REQUIRED WORK:
Restate each entry shown beneath this instruction, keeping its wording intact.

LISTED RECORDS:

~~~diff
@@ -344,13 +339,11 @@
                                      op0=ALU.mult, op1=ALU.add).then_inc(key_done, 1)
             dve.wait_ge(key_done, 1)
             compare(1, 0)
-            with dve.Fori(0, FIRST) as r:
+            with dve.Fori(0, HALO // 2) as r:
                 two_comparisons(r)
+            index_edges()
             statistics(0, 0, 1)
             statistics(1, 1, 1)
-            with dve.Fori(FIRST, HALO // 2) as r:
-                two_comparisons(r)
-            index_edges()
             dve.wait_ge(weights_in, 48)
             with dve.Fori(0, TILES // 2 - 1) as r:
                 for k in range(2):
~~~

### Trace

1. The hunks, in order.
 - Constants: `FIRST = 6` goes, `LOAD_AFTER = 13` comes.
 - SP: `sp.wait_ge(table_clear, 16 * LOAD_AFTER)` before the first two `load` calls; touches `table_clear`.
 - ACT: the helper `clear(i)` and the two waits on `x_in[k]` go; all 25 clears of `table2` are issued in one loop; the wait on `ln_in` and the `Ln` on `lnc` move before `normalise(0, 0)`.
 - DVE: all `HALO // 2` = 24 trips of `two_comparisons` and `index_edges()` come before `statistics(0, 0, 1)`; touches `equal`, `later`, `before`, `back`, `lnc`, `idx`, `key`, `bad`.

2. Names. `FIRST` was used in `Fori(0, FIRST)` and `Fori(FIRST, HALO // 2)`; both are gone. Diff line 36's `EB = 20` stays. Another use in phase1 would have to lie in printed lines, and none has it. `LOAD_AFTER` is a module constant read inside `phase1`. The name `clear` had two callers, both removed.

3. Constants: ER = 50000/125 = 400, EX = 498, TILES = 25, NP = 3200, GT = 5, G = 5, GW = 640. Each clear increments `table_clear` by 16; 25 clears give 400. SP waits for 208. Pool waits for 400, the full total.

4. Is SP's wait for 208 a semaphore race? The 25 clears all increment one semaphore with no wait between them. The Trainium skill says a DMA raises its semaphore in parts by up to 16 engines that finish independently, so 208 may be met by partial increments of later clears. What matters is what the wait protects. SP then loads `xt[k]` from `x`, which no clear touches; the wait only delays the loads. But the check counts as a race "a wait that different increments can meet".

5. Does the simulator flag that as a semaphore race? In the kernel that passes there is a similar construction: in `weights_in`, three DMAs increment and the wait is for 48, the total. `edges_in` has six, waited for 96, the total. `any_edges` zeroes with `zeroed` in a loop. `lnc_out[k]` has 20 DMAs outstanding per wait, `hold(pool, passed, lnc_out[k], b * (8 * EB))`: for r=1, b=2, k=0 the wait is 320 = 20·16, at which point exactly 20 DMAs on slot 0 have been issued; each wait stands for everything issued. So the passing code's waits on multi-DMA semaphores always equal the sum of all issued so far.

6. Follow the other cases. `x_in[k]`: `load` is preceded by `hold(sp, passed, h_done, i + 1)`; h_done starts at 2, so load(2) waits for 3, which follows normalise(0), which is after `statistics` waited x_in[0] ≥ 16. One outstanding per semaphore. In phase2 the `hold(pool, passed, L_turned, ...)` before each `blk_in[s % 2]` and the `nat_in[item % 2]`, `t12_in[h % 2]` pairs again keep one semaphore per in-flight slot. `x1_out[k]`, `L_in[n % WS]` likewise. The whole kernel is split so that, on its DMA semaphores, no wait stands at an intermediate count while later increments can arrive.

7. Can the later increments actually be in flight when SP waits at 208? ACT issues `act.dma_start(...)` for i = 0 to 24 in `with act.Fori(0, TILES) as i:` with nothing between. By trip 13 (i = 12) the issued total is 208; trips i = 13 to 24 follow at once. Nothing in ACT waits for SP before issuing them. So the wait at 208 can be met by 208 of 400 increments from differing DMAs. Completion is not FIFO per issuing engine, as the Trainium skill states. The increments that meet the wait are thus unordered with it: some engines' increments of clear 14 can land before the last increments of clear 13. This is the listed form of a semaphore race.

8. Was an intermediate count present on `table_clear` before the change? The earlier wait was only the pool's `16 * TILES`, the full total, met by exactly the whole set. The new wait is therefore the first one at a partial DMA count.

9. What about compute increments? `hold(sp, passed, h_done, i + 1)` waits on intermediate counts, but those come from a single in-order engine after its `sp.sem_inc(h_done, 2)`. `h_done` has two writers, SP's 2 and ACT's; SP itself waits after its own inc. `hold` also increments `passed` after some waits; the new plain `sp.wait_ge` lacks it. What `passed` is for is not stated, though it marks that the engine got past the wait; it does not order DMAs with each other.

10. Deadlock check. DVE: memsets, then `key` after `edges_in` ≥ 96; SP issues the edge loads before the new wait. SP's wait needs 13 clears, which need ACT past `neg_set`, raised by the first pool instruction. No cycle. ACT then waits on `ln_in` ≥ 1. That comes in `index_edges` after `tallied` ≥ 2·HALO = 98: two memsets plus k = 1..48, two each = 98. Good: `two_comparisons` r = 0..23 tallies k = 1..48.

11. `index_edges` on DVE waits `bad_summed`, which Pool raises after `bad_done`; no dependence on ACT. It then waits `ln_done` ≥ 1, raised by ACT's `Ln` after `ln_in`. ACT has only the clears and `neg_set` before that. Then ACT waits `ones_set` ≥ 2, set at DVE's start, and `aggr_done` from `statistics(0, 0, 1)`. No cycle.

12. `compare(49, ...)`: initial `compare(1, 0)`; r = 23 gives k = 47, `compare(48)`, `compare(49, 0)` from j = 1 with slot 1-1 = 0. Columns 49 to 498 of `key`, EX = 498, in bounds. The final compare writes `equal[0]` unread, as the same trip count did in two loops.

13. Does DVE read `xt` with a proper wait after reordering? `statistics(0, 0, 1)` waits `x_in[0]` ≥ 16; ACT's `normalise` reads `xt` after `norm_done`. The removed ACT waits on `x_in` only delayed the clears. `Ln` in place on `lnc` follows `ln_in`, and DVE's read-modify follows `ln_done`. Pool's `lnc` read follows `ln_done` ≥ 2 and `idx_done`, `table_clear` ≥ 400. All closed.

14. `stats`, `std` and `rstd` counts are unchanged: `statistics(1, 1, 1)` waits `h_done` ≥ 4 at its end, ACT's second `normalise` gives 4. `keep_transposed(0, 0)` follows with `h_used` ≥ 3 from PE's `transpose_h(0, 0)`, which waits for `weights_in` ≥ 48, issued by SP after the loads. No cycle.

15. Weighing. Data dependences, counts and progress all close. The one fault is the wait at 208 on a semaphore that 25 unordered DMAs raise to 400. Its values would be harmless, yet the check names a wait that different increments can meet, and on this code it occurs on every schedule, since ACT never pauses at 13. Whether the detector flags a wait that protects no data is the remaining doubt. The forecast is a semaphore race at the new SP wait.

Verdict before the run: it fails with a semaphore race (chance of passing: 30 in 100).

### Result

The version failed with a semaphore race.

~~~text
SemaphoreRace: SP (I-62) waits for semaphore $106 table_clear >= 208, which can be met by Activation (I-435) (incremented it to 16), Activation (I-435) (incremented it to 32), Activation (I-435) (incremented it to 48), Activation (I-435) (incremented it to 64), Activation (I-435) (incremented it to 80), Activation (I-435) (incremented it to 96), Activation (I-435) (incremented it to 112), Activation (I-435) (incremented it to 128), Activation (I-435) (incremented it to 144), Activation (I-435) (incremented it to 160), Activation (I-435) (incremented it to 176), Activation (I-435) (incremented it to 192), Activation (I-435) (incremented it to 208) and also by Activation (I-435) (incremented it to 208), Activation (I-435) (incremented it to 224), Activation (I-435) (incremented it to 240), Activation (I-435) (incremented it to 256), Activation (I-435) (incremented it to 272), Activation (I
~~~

ANSWER BOX:
~~~diff
@@ -344,13 +339,11 @@
                                      op0=ALU.mult, op1=ALU.add).then_inc(key_done, 1)
             dve.wait_ge(key_done, 1)
             compare(1, 0)
-            with dve.Fori(0, FIRST) as r:
+            with dve.Fori(0, HALO // 2) as r:
                 two_comparisons(r)
+            index_edges()
             statistics(0, 0, 1)
             statistics(1, 1, 1)
-            with dve.Fori(FIRST, HALO // 2) as r:
-                two_comparisons(r)
-            index_edges()
             dve.wait_ge(weights_in, 48)
             with dve.Fori(0, TILES // 2 - 1) as r:
                 for k in range(2):
~~~

### Trace

1. The hunks, in order.
 - Constants: `FIRST = 6` goes, `LOAD_AFTER = 13` comes.
 - SP: `sp.wait_ge(table_clear, 16 * LOAD_AFTER)` before the first two `load` calls; touches `table_clear`.
 - ACT: the helper `clear(i)` and the two waits on `x_in[k]` go; all 25 clears of `table2` are issued in one loop; the wait on `ln_in` and the `Ln` on `lnc` move before `normalise(0, 0)`.
 - DVE: all `HALO // 2` = 24 trips of `two_comparisons` and `index_edges()` come before `statistics(0, 0, 1)`; touches `equal`, `later`, `before`, `back`, `lnc`, `idx`, `key`, `bad`.

2. Names. `FIRST` was used in `Fori(0, FIRST)` and `Fori(FIRST, HALO // 2)`; both are gone. Diff line 36's `EB = 20` stays. Another use in phase1 would have to lie in printed lines, and none has it. `LOAD_AFTER` is a module constant read inside `phase1`. The name `clear` had two callers, both removed.

3. Constants: ER = 50000/125 = 400, EX = 498, TILES = 25, NP = 3200, GT = 5, G = 5, GW = 640. Each clear increments `table_clear` by 16; 25 clears give 400. SP waits for 208. Pool waits for 400, the full total.

4. Is SP's wait for 208 a semaphore race? The 25 clears all increment one semaphore with no wait between them. The Trainium skill says a DMA raises its semaphore in parts by up to 16 engines that finish independently, so 208 may be met by partial increments of later clears. What matters is what the wait protects. SP then loads `xt[k]` from `x`, which no clear touches; the wait only delays the loads. But the check counts as a race "a wait that different increments can meet".

5. Does the simulator flag that as a semaphore race? In the kernel that passes there is a similar construction: in `weights_in`, three DMAs increment and the wait is for 48, the total. `edges_in` has six, waited for 96, the total. `any_edges` zeroes with `zeroed` in a loop. `lnc_out[k]` has 20 DMAs outstanding per wait, `hold(pool, passed, lnc_out[k], b * (8 * EB))`: for r=1, b=2, k=0 the wait is 320 = 20·16, at which point exactly 20 DMAs on slot 0 have been issued; each wait stands for everything issued. So the passing code's waits on multi-DMA semaphores always equal the sum of all issued so far.

6. Follow the other cases. `x_in[k]`: `load` is preceded by `hold(sp, passed, h_done, i + 1)`; h_done starts at 2, so load(2) waits for 3, which follows normalise(0), which is after `statistics` waited x_in[0] ≥ 16. One outstanding per semaphore. In phase2 the `hold(pool, passed, L_turned, ...)` before each `blk_in[s % 2]` and the `nat_in[item % 2]`, `t12_in[h % 2]` pairs again keep one semaphore per in-flight slot. `x1_out[k]`, `L_in[n % WS]` likewise. The whole kernel is split so that, on its DMA semaphores, no wait stands at an intermediate count while later increments can arrive.

7. Can the later increments actually be in flight when SP waits at 208? ACT issues `act.dma_start(...)` for i = 0 to 24 in `with act.Fori(0, TILES) as i:` with nothing between. By trip 13 (i = 12) the issued total is 208; trips i = 13 to 24 follow at once. Nothing in ACT waits for SP before issuing them. So the wait at 208 can be met by 208 of 400 increments from differing DMAs. Completion is not FIFO per issuing engine, as the Trainium skill states. The increments that meet the wait are thus unordered with it: some engines' increments of clear 14 can land before the last increments of clear 13. This is the listed form of a semaphore race.

8. Was an intermediate count present on `table_clear` before the change? The earlier wait was only the pool's `16 * TILES`, the full total, met by exactly the whole set. The new wait is therefore the first one at a partial DMA count.

9. What about compute increments? `hold(sp, passed, h_done, i + 1)` waits on intermediate counts, but those come from a single in-order engine after its `sp.sem_inc(h_done, 2)`. `h_done` has two writers, SP's 2 and ACT's; SP itself waits after its own inc. `hold` also increments `passed` after some waits; the new plain `sp.wait_ge` lacks it. What `passed` is for is not stated, though it marks that the engine got past the wait; it does not order DMAs with each other.

10. Deadlock check. DVE: memsets, then `key` after `edges_in` ≥ 96; SP issues the edge loads before the new wait. SP's wait needs 13 clears, which need ACT past `neg_set`, raised by the first pool instruction. No cycle. ACT then waits on `ln_in` ≥ 1. That comes in `index_edges` after `tallied` ≥ 2·HALO = 98: two memsets plus k = 1..48, two each = 98. Good: `two_comparisons` r = 0..23 tallies k = 1..48.

11. `index_edges` on DVE waits `bad_summed`, which Pool raises after `bad_done`; no dependence on ACT. It then waits `ln_done` ≥ 1, raised by ACT's `Ln` after `ln_in`. ACT has only the clears and `neg_set` before that. Then ACT waits `ones_set` ≥ 2, set at DVE's start, and `aggr_done` from `statistics(0, 0, 1)`. No cycle.

12. `compare(49, ...)`: initial `compare(1, 0)`; r = 23 gives k = 47, `compare(48)`, `compare(49, 0)` from j = 1 with slot 1-1 = 0. Columns 49 to 498 of `key`, EX = 498, in bounds. The final compare writes `equal[0]` unread, as the same trip count did in two loops.

13. Does DVE read `xt` with a proper wait after reordering? `statistics(0, 0, 1)` waits `x_in[0]` ≥ 16; ACT's `normalise` reads `xt` after `norm_done`. The removed ACT waits on `x_in` only delayed the clears. `Ln` in place on `lnc` follows `ln_in`, and DVE's read-modify follows `ln_done`. Pool's `lnc` read follows `ln_done` ≥ 2 and `idx_done`, `table_clear` ≥ 400. All closed.

14. `stats`, `std` and `rstd` counts are unchanged: `statistics(1, 1, 1)` waits `h_done` ≥ 4 at its end, ACT's second `normalise` gives 4. `keep_transposed(0, 0)` follows with `h_used` ≥ 3 from PE's `transpose_h(0, 0)`, which waits for `weights_in` ≥ 48, issued by SP after the loads. No cycle.

15. Weighing. Data dependences, counts and progress all close. The one fault is the wait at 208 on a semaphore that 25 unordered DMAs raise to 400. Its values would be harmless, yet the check names a wait that different increments can meet, and on this code it occurs on every schedule, since ACT never pauses at 13. Whether the detector flags a wait that protects no data is the remaining doubt. The forecast is a semaphore race at the new SP wait.

Verdict before the run: it fails with a semaphore race (chance of passing: 30 in 100).

### Result

The version failed with a semaphore race.

~~~text
SemaphoreRace: SP (I-62) waits for semaphore $106 table_clear >= 208, which can be met by Activation (I-435) (incremented it to 16), Activation (I-435) (incremented it to 32), Activation (I-435) (incremented it to 48), Activation (I-435) (incremented it to 64), Activation (I-435) (incremented it to 80), Activation (I-435) (incremented it to 96), Activation (I-435) (incremented it to 112), Activation (I-435) (incremented it to 128), Activation (I-435) (incremented it to 144), Activation (I-435) (incremented it to 160), Activation (I-435) (incremented it to 176), Activation (I-435) (incremented it to 192), Activation (I-435) (incremented it to 208) and also by Activation (I-435) (incremented it to 208), Activation (I-435) (incremented it to 224), Activation (I-435) (incremented it to 240), Activation (I-435) (incremented it to 256), Activation (I-435) (incremented it to 272), Activation (I
~~~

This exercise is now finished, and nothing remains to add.